Another way to make better micro choices is to link the behavior you want to change to things you already do and determine when, where and how you will implement your new choices. The thing you already do becomes the trigger for putting your new intention into action. Peter Gollwitzer, professor at New York University, calls this step “implementation intention,” which he describes as linking “anticipated opportunities with goal-directed responses,” or, with relation to your weight-loss goal, having decided in advance how you will change you behavior and respond differently to a potentially -busting circumstance that has derailed you in the past.

Creating an “implementation intention” provides a framework for how and when you will use the new behavior. For instance, “Whenever I go to my favorite restaurant and order the chicken, I will ask to have it grilled, without butter.” The idea is as follows: Whenever “X” happens, I will do “Y.” If you’re conscious of what you want and why you want it, you’ll have a better chance of moving in that direction. Another example: “When I get up at 6:30 a.m., I will get ready for work, and at 7 a.m. I will put on my shoes, [putting your shoes on and/or 7 a.m. on the clock could be the trigger – the behavior you already do] and head to the kitchen to make breakfast. I will have cereal or egg whites. I will not skip meals this week.”

Research reported in the British Journal of Social Psychology found that when you are creating an implementation intention you need to make sure that you pick an environmentally appropriate and opportunity-ready situation. So, let’s say your intention is that when you wake up on Tuesday and Thursday mornings you will go to the pool and swim before work. If the pool doesn’t open until 9 a.m., and that’s when you need to be at work, it’s not a very good implementation intention.

So try the following:

1. Think about some of the micro choices you make each day regarding food and activity.

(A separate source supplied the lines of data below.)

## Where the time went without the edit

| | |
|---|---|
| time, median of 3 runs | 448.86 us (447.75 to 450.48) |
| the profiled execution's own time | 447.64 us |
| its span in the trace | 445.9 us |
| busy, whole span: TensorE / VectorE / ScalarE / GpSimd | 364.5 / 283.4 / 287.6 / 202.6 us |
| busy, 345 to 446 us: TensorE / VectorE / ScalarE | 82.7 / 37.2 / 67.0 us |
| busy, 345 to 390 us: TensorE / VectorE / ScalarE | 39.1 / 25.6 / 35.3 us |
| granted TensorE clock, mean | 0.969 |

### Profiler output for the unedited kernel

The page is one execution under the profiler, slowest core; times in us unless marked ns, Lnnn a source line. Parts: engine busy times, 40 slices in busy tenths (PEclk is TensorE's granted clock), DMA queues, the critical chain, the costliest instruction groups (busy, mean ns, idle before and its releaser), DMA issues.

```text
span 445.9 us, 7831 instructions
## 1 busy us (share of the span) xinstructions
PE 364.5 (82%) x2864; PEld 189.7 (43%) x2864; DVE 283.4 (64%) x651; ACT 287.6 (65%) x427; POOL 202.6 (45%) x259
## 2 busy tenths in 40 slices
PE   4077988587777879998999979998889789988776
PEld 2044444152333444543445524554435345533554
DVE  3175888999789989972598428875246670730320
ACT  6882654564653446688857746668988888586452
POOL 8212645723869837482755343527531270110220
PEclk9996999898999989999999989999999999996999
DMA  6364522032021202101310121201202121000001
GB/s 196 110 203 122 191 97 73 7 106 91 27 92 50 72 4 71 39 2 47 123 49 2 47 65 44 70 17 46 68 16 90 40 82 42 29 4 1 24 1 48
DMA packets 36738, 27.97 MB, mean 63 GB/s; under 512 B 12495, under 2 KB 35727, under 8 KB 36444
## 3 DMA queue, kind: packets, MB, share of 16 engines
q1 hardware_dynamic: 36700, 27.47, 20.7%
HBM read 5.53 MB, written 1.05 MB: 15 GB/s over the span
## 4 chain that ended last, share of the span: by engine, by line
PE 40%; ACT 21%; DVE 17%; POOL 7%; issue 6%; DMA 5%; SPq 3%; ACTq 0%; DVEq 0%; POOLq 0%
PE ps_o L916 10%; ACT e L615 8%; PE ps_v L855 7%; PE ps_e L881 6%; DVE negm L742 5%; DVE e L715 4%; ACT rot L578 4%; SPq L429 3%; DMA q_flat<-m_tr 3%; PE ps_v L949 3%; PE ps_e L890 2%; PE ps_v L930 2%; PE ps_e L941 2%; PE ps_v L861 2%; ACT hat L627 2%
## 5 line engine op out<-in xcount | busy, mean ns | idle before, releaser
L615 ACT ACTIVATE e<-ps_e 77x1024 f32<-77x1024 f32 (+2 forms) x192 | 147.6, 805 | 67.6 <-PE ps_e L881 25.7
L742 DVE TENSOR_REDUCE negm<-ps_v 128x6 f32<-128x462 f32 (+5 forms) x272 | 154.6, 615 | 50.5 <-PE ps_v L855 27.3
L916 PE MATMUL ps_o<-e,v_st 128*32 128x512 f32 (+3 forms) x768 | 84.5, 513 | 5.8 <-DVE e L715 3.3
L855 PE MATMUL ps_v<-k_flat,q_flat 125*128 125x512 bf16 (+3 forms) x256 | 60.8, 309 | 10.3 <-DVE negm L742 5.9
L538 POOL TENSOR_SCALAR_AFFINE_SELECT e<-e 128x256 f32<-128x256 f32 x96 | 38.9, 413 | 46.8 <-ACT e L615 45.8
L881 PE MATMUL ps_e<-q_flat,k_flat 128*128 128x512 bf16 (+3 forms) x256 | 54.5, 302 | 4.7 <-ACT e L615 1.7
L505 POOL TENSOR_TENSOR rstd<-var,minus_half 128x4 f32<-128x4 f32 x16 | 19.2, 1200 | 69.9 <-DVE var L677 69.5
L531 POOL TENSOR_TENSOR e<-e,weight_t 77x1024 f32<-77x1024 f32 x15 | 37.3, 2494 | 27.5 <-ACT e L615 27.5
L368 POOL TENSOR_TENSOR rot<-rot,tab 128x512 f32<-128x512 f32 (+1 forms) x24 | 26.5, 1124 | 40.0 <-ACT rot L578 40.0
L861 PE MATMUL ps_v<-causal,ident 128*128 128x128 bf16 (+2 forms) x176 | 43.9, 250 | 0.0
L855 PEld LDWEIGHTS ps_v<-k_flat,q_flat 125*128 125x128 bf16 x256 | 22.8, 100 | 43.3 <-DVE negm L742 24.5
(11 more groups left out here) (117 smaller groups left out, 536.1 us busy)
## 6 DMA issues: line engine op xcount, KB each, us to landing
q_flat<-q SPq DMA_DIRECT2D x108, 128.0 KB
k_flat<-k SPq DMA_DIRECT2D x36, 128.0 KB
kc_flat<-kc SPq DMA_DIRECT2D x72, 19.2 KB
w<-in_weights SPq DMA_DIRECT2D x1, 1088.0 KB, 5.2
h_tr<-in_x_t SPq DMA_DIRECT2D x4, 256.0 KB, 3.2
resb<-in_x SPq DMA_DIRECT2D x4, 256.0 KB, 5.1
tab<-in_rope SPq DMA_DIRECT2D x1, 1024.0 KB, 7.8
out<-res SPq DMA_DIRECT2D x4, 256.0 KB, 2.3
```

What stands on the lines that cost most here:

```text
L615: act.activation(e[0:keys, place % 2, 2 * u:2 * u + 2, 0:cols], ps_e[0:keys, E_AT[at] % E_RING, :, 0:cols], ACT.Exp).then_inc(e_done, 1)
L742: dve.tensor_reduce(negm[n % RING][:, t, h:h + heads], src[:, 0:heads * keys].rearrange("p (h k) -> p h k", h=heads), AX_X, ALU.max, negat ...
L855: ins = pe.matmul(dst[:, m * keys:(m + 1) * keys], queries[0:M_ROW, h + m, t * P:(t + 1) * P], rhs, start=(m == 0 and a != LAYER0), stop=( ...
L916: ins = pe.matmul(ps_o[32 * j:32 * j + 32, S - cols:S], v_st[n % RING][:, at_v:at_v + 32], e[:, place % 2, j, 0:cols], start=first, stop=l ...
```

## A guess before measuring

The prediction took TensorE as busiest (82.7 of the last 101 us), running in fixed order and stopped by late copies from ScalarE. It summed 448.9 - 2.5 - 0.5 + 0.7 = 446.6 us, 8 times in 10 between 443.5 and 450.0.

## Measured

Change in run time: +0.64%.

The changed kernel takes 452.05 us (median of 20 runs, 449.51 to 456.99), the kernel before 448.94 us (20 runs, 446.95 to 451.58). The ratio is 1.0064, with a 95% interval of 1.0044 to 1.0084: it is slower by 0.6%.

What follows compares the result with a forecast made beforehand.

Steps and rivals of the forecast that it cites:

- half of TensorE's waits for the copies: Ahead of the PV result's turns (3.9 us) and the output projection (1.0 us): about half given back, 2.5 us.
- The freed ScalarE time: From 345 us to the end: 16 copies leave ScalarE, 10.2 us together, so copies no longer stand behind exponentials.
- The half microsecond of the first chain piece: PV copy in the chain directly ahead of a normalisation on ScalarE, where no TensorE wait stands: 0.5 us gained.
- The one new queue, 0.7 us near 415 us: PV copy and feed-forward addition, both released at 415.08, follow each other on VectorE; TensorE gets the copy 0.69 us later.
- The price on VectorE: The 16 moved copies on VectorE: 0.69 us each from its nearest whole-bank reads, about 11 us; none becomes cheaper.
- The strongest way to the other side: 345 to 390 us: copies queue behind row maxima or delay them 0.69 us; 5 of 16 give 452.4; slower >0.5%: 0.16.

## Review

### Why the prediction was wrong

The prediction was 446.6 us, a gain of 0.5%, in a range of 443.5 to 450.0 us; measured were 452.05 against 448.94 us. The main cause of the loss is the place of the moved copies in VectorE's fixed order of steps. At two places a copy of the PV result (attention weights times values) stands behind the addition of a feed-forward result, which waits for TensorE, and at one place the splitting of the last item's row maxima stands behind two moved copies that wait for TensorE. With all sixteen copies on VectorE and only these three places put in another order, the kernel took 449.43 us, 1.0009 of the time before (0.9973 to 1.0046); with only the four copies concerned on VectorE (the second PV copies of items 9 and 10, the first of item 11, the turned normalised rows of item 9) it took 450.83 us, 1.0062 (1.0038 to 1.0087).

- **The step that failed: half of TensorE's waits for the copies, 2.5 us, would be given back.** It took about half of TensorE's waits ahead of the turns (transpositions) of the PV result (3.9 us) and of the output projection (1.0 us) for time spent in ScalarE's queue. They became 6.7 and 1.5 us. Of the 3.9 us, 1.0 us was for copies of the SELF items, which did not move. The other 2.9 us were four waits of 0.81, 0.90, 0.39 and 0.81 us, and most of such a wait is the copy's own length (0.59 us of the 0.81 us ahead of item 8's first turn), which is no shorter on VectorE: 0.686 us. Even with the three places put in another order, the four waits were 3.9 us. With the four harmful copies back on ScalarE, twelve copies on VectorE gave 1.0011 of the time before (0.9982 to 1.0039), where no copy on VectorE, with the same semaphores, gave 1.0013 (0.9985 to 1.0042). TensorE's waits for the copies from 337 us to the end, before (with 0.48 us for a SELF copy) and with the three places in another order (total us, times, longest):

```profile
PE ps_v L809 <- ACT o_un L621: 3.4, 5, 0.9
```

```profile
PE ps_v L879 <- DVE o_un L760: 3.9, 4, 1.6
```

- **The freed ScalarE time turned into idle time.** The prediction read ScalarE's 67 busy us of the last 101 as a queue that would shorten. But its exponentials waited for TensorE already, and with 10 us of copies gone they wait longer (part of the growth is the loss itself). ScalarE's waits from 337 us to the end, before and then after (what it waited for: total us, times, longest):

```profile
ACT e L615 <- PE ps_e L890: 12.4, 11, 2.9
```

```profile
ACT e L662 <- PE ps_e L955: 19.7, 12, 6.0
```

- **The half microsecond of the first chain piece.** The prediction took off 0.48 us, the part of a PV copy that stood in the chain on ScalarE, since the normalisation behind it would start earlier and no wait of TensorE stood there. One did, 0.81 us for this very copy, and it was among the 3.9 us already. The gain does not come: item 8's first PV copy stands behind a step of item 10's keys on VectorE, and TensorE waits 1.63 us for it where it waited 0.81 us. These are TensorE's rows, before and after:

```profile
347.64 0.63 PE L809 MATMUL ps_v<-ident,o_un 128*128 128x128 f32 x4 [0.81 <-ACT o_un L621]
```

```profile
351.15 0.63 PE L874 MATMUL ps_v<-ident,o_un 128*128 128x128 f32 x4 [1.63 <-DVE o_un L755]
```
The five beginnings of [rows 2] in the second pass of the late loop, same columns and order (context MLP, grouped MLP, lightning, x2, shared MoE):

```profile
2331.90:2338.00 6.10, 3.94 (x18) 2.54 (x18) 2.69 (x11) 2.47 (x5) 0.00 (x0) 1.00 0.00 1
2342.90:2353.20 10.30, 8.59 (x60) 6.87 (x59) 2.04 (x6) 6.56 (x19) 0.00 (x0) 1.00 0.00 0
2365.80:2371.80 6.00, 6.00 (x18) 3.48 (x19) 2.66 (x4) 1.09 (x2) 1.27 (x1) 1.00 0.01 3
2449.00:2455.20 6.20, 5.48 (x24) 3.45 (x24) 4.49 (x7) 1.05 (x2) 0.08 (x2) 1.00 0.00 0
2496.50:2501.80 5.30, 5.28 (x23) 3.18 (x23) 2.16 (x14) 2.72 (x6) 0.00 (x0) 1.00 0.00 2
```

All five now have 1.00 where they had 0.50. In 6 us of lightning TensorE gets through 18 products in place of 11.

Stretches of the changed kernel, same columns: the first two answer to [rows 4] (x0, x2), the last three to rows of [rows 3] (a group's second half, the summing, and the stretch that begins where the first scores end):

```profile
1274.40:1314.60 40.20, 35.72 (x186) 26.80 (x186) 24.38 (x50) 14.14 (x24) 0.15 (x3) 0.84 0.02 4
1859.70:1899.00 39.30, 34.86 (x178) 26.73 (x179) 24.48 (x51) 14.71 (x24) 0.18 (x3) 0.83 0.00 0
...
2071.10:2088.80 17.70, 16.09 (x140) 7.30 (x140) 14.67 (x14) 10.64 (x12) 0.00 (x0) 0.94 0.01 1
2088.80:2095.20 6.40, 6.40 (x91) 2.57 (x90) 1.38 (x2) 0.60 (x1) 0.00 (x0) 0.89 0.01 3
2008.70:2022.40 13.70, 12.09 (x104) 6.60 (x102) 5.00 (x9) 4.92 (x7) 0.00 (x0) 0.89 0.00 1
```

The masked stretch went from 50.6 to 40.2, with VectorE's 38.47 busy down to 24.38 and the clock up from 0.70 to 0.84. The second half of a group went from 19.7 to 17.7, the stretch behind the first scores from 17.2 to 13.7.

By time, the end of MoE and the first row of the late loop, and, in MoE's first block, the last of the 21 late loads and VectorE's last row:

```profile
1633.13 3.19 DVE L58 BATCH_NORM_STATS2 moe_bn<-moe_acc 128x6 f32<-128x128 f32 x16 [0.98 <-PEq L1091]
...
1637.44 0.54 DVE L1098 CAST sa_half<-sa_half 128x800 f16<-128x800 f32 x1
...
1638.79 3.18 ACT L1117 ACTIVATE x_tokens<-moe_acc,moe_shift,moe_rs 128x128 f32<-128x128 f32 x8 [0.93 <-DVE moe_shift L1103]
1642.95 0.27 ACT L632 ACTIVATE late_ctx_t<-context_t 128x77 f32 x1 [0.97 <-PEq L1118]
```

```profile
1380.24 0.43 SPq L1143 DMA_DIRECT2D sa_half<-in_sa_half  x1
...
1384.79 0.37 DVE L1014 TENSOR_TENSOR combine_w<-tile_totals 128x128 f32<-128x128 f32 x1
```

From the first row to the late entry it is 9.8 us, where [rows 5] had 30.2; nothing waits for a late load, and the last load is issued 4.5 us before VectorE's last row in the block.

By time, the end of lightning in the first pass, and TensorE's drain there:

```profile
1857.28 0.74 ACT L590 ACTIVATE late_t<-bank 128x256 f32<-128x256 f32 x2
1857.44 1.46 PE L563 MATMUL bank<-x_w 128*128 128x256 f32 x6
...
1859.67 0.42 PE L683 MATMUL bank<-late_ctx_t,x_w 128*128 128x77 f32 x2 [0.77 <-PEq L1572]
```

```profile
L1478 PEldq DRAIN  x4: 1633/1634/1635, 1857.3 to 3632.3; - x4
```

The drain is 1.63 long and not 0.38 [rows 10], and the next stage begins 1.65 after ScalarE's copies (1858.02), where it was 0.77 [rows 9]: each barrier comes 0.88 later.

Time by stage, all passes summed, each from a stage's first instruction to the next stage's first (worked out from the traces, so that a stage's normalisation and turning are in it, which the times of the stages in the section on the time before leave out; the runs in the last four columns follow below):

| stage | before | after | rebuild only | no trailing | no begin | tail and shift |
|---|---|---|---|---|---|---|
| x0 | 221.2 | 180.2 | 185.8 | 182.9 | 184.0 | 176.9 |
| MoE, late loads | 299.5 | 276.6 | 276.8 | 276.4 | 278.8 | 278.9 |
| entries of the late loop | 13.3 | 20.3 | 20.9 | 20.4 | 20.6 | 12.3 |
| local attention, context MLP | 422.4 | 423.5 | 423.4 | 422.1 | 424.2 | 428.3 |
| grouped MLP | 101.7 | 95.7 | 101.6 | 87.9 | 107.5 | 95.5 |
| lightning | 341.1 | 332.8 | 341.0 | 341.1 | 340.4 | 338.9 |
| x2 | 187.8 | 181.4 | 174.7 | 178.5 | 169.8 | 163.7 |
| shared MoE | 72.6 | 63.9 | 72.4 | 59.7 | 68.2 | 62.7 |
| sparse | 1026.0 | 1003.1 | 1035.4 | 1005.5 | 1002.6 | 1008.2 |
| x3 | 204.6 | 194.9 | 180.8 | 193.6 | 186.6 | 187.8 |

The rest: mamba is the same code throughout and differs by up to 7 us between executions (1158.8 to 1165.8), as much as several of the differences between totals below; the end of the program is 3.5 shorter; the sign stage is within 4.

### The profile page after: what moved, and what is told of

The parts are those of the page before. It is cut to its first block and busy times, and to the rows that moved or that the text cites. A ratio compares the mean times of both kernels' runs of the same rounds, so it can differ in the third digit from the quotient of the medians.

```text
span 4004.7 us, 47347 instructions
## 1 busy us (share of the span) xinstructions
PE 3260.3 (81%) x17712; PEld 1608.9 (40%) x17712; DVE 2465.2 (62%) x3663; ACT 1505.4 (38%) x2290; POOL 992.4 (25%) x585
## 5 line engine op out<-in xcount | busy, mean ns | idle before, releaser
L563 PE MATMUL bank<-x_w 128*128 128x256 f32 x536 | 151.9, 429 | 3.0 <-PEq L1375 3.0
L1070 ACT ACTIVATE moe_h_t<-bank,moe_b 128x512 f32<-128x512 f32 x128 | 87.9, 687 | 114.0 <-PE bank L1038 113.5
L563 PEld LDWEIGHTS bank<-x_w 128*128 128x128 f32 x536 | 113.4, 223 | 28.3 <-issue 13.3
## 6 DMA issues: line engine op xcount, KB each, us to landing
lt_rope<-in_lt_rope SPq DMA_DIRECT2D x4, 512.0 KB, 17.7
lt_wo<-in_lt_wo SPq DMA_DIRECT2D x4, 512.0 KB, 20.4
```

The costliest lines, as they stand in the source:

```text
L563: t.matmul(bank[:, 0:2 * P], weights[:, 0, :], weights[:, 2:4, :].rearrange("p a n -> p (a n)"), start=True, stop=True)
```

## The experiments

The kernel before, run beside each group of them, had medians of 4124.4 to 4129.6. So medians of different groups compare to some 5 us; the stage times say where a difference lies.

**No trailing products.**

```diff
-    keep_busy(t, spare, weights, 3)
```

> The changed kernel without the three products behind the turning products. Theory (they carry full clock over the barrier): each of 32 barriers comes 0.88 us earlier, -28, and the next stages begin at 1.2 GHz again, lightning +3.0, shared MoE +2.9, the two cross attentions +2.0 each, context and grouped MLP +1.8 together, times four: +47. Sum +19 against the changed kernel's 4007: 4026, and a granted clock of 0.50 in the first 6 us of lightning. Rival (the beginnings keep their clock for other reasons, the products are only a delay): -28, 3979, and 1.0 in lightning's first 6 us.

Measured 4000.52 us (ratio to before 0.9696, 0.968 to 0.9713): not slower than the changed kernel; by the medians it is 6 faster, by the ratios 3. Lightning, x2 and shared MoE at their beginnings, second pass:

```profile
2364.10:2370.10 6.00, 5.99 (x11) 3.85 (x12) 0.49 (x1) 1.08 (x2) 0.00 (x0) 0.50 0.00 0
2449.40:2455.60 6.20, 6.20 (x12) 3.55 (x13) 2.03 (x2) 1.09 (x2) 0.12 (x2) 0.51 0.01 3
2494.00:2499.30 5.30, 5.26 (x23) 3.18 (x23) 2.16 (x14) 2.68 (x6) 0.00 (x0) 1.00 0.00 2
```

2. Write down some of the more common ones you can think of so that you stay focused. Remember that the more situations you can think of the better prepared you will be. Think about the following food-related situations, then come up with a few of your own: supermarket shopping, evening snack in front of the TV, office lunch time, midmorning snack. In terms of exercise, you should probably think about times when you can increase your activity. For instance, you can decide to walk to work instead of taking the bus. Use your feet as much as possible.

3. Create an implementation intention along with a new, desired behavior for each of these situations. If I see X, I will do Y. Set a trigger that will signal you to take the intended action.

4. Write down your choices and your triggers to help put these concepts into your memory so they can become automatic.